Le chef de l'ONU est "préoccupé" par la violence à Bahreïn et "note avec inquiétude que des troupes du royaume d'Arabie saoudite et des Emirats arabes unis sous les auspices du Conseil de coopération du Golfe (CCG) sont entrées aujourd'hui sur le territoire de Bahreïn", a indiqué lundi Farhan Haq.
M. Ban "appelle toutes les parties concernées à faire preuve de la plus grande retenue et à faire tout leur possible pour éviter l'usage de la force et de nouvelles violences. Il souligne aussi la responsabilité de toutes les parties pour qu'elles agissent en accord strict avec la loi humanitaire et les droits de l'homme", a encore indiqué le porte-parole.
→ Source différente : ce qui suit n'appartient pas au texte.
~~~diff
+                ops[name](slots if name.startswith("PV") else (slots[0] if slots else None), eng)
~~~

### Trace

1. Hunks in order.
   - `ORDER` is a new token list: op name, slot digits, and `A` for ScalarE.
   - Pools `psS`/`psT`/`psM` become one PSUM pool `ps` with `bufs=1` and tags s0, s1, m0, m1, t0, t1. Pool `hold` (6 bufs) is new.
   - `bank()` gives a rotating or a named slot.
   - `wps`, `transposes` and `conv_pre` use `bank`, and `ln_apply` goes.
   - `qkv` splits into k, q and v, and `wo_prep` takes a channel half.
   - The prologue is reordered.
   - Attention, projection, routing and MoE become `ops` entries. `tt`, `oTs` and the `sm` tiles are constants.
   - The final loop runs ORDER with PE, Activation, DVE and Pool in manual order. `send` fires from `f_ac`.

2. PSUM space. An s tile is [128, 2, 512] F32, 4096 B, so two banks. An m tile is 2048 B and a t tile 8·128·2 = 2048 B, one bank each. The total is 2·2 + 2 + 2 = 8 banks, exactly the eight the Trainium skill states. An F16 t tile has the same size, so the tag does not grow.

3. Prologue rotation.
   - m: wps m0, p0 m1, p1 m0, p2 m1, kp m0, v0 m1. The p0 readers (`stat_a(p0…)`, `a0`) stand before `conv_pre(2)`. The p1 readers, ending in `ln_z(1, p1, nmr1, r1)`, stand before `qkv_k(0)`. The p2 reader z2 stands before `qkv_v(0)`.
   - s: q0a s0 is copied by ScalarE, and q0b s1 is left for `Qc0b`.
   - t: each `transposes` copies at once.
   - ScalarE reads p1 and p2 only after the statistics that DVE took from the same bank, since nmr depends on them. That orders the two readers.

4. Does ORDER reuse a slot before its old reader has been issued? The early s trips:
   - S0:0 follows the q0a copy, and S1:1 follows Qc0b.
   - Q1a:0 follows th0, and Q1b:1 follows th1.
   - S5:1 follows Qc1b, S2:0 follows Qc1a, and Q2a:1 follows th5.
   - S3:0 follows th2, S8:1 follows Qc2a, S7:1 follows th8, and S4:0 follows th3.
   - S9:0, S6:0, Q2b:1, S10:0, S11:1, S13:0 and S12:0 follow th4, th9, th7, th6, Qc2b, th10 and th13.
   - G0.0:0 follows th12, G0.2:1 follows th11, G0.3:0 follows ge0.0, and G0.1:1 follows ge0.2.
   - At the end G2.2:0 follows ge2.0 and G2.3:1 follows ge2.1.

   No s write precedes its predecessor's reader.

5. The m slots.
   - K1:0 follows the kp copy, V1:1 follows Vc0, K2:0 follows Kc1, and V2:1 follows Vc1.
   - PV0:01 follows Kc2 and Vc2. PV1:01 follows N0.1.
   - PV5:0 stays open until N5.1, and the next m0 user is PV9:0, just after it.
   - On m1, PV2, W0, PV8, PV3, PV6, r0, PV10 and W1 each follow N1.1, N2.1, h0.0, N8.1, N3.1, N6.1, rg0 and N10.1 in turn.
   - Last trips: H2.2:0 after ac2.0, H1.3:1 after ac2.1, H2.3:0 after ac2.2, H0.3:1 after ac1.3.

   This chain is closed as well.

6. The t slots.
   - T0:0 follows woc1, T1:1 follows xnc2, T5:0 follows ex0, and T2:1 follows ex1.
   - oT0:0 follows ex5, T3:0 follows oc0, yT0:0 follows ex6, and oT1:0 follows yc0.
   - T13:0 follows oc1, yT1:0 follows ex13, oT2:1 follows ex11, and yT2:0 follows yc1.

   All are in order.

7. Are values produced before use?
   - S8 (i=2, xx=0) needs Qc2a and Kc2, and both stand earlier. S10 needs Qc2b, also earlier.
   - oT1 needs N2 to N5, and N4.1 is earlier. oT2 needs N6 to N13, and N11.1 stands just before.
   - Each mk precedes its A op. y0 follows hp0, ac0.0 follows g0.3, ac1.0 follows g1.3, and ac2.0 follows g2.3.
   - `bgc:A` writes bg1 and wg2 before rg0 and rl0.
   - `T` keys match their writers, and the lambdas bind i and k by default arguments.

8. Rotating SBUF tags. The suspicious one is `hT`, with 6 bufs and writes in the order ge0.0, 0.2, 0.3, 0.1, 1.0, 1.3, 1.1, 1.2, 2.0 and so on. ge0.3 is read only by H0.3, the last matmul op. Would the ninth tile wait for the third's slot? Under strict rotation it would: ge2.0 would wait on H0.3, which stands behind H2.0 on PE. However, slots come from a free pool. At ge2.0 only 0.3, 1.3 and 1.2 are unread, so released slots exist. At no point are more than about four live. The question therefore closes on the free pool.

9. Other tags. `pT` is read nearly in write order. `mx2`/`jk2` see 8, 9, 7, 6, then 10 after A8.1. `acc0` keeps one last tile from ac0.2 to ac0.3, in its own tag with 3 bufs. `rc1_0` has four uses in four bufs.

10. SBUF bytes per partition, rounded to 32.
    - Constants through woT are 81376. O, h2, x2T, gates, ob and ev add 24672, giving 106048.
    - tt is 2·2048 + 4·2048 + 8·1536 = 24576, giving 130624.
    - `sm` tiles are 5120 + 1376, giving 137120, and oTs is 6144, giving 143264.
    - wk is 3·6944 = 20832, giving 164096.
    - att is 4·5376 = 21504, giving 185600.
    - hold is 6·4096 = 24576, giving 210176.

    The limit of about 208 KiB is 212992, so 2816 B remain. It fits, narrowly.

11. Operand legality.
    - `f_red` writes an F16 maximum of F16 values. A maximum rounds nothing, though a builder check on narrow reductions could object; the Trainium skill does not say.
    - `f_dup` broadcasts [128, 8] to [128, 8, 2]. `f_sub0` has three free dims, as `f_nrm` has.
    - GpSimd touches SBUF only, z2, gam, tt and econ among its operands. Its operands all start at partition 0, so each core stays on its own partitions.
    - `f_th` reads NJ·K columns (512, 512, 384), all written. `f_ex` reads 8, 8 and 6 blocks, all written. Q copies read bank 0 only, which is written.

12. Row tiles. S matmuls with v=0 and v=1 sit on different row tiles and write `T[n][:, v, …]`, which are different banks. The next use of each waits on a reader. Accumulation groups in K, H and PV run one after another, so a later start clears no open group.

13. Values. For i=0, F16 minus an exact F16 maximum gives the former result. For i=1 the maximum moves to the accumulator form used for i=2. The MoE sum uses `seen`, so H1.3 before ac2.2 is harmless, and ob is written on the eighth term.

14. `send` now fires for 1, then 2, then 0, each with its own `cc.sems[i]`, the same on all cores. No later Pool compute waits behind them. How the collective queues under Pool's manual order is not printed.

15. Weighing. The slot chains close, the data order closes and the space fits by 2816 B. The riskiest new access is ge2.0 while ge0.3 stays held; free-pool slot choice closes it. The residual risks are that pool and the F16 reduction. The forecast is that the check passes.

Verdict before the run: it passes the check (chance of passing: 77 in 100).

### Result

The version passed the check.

Les Nations unies sont en contact avec le gouvernement bahreïni et l'opposition "qui ont transmis leurs inquiétudes au secrétaire général à propos des derniers événements" dans le pays, a-t-il ajouté.
M. Ban a lancé un nouvel appel à un "dialogue national constructif et large et à un soutien des pays de la région et de la communauté internationale à un dialogue et à un environnement favorable à des réformes crédibles à Bahreïn".
Bahreïn est secoué depuis plusieurs semaines par des troubles et des forces du Golfe ont été déployées pour aider au maintien de l'ordre. Plus de mille soldats saoudiens de la force commune du CCG sont arrivés lundi à Bahreïn, tandis que les Emirats arabes unis ont décidé l'envoi de 500 policiers.
L'opposition veut une monarchie constitutionnelle et les autorités ont accepté que le dialogue porte "sur un Parlement aux pleins pouvoirs" et sur "un gouvernement qui représente la volonté du peuple". Mais le dialogue n'a pas démarré, le pouvoir restant sourd à une condition de l'opposition qui exige au préalable la démission du gouvernement.